The aim of the study was to identify a pattern of protease gene mutations associated with the virological response to darunavir/ritonavir-based regimens.


We analysed 153 treatment-experienced patients receiving a darunavir/ritonavir salvage regimen as a sole protease inhibitor (PI). Virological response was defined as an HIV-1 RNA load of <200 copies/mL at month 3. The impact of individual protease gene mutations on the virological response to darunavir/ritonavir was examined, and the combination of mutations most strongly associated with the virological response was identified.

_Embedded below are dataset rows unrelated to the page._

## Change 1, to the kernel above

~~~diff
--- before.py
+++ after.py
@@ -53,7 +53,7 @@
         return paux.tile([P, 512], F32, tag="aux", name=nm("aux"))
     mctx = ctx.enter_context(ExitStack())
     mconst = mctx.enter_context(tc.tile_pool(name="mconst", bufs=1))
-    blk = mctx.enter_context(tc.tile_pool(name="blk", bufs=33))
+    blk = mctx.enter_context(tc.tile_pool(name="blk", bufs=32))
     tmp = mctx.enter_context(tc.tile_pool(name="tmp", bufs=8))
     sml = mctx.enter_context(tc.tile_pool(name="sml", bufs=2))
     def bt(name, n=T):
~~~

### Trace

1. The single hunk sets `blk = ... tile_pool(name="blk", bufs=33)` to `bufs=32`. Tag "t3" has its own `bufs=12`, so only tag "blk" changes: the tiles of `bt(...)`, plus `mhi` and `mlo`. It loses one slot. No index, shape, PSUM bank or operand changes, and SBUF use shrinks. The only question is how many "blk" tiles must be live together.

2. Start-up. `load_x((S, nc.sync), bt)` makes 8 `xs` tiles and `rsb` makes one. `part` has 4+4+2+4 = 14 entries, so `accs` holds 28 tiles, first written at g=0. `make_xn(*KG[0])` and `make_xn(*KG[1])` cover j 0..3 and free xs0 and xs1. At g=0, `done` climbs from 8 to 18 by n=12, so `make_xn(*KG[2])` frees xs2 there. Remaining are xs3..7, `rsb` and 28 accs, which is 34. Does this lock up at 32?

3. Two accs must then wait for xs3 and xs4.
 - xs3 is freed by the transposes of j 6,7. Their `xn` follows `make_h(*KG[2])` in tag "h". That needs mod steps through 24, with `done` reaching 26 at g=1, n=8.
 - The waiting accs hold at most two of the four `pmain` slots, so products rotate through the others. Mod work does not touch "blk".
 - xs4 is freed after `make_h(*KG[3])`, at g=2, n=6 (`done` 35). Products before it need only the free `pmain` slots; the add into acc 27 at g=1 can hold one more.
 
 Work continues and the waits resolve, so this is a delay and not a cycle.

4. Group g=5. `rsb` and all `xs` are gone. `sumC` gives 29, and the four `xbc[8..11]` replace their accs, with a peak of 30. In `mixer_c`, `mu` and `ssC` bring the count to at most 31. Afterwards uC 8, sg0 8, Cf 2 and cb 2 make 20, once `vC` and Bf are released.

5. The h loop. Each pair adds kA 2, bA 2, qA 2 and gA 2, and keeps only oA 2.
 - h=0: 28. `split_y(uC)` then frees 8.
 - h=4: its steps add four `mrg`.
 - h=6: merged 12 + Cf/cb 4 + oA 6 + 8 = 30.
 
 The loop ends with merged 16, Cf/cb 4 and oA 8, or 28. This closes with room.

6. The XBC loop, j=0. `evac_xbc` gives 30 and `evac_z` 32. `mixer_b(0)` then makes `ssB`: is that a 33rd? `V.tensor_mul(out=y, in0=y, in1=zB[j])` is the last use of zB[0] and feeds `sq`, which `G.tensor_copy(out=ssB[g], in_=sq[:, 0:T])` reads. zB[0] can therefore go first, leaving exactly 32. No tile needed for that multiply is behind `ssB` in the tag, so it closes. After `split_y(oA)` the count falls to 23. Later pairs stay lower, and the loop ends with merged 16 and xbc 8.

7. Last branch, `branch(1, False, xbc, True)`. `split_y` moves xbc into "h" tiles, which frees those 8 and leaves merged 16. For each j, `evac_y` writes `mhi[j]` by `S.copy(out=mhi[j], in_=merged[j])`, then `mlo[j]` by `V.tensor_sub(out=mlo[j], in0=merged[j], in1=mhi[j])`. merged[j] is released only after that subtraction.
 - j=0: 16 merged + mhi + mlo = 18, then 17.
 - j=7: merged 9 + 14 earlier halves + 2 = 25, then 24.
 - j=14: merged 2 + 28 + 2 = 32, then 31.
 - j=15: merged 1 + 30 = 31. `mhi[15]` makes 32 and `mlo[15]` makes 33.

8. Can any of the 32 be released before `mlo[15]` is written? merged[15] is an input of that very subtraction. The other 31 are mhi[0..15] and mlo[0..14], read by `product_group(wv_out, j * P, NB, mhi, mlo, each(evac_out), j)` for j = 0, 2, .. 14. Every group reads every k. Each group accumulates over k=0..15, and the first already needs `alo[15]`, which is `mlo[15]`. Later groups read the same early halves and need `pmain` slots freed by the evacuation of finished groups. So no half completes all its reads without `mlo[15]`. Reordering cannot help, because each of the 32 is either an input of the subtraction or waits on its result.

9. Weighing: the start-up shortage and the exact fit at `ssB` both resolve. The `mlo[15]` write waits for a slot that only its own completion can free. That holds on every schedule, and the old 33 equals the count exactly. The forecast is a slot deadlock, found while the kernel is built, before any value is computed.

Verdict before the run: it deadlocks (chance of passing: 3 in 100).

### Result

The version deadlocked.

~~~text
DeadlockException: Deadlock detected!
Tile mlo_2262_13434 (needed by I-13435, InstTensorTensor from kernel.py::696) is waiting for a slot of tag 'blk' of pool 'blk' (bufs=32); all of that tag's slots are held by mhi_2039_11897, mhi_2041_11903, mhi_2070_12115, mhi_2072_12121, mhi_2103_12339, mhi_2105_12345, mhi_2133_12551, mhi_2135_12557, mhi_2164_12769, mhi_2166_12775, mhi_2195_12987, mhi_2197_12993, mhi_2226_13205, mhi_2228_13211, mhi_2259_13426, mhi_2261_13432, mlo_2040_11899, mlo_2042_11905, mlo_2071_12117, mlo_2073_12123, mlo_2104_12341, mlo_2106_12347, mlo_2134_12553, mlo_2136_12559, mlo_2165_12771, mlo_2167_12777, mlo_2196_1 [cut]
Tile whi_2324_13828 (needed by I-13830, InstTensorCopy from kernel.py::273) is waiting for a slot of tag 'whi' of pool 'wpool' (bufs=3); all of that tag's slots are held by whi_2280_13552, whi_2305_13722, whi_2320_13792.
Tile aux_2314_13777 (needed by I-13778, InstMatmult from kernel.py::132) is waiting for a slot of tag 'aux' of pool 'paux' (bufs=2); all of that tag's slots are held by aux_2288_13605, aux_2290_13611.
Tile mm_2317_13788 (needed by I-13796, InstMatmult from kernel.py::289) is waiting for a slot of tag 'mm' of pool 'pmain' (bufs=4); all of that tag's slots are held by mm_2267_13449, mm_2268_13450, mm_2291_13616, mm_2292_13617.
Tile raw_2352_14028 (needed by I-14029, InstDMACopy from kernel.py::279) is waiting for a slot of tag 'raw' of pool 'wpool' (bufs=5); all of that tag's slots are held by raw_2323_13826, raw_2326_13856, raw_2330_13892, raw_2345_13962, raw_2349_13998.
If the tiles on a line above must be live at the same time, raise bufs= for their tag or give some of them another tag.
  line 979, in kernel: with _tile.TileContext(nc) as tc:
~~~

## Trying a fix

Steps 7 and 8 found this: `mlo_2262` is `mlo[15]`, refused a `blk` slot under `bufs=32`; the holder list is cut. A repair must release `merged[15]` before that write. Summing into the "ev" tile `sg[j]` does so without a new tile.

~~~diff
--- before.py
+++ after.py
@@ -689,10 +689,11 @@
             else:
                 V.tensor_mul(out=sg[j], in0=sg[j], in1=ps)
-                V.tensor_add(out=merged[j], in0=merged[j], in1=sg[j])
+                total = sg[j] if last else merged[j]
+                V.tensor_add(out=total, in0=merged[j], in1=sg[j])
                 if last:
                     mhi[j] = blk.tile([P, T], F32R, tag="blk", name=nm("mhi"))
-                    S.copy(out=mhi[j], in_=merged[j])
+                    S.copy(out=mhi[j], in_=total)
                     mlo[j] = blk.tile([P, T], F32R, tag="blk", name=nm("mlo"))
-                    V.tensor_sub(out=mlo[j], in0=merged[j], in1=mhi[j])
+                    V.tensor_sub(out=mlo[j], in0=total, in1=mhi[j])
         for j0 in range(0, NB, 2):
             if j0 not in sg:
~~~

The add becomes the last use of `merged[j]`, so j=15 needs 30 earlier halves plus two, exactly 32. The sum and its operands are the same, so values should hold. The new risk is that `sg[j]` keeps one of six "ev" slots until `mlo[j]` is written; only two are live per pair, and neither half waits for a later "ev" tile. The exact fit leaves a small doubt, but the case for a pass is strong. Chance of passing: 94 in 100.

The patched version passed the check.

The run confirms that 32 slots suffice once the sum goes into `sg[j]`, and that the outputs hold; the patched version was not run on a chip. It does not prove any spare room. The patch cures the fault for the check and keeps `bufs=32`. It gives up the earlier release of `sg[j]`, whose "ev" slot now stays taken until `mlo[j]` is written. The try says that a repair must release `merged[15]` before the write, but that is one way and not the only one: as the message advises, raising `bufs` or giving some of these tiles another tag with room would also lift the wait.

The baseline median HIV RNA level was 4.7 log(10) copies/mL and the median CD4 cell count was 142 cells/mm(3). At month 3, 55% of patients had a virological response and the median fall in viral load from baseline was 1.7 log(10) copies/mL. All the patients had detectable darunavir concentrations at month 3. Cochran-Armitage procedure identified eight mutations with a negative impact on the virological response, namely K14R, K20I, E34Q, I47V, I54M, K55R, T74P and I84V; and two mutations (E35D and V82A) with a positive impact. In multivariate analyses, our genotypic scores were highly predictive of the virological response at month 3, along with the baseline plasma viral load and enfuvirtide co-prescription to enfuvirtide-naive patients.


Among the eight mutations with a negative impact on the virological response, I47V, I54M, T74P and I84V were previously described as darunavir resistance-associated mutations. Some PI resistance mutations had a positive impact on the virological response. These findings might help to explain the potency of darunavir/ritonavir on PI-resistant HIV.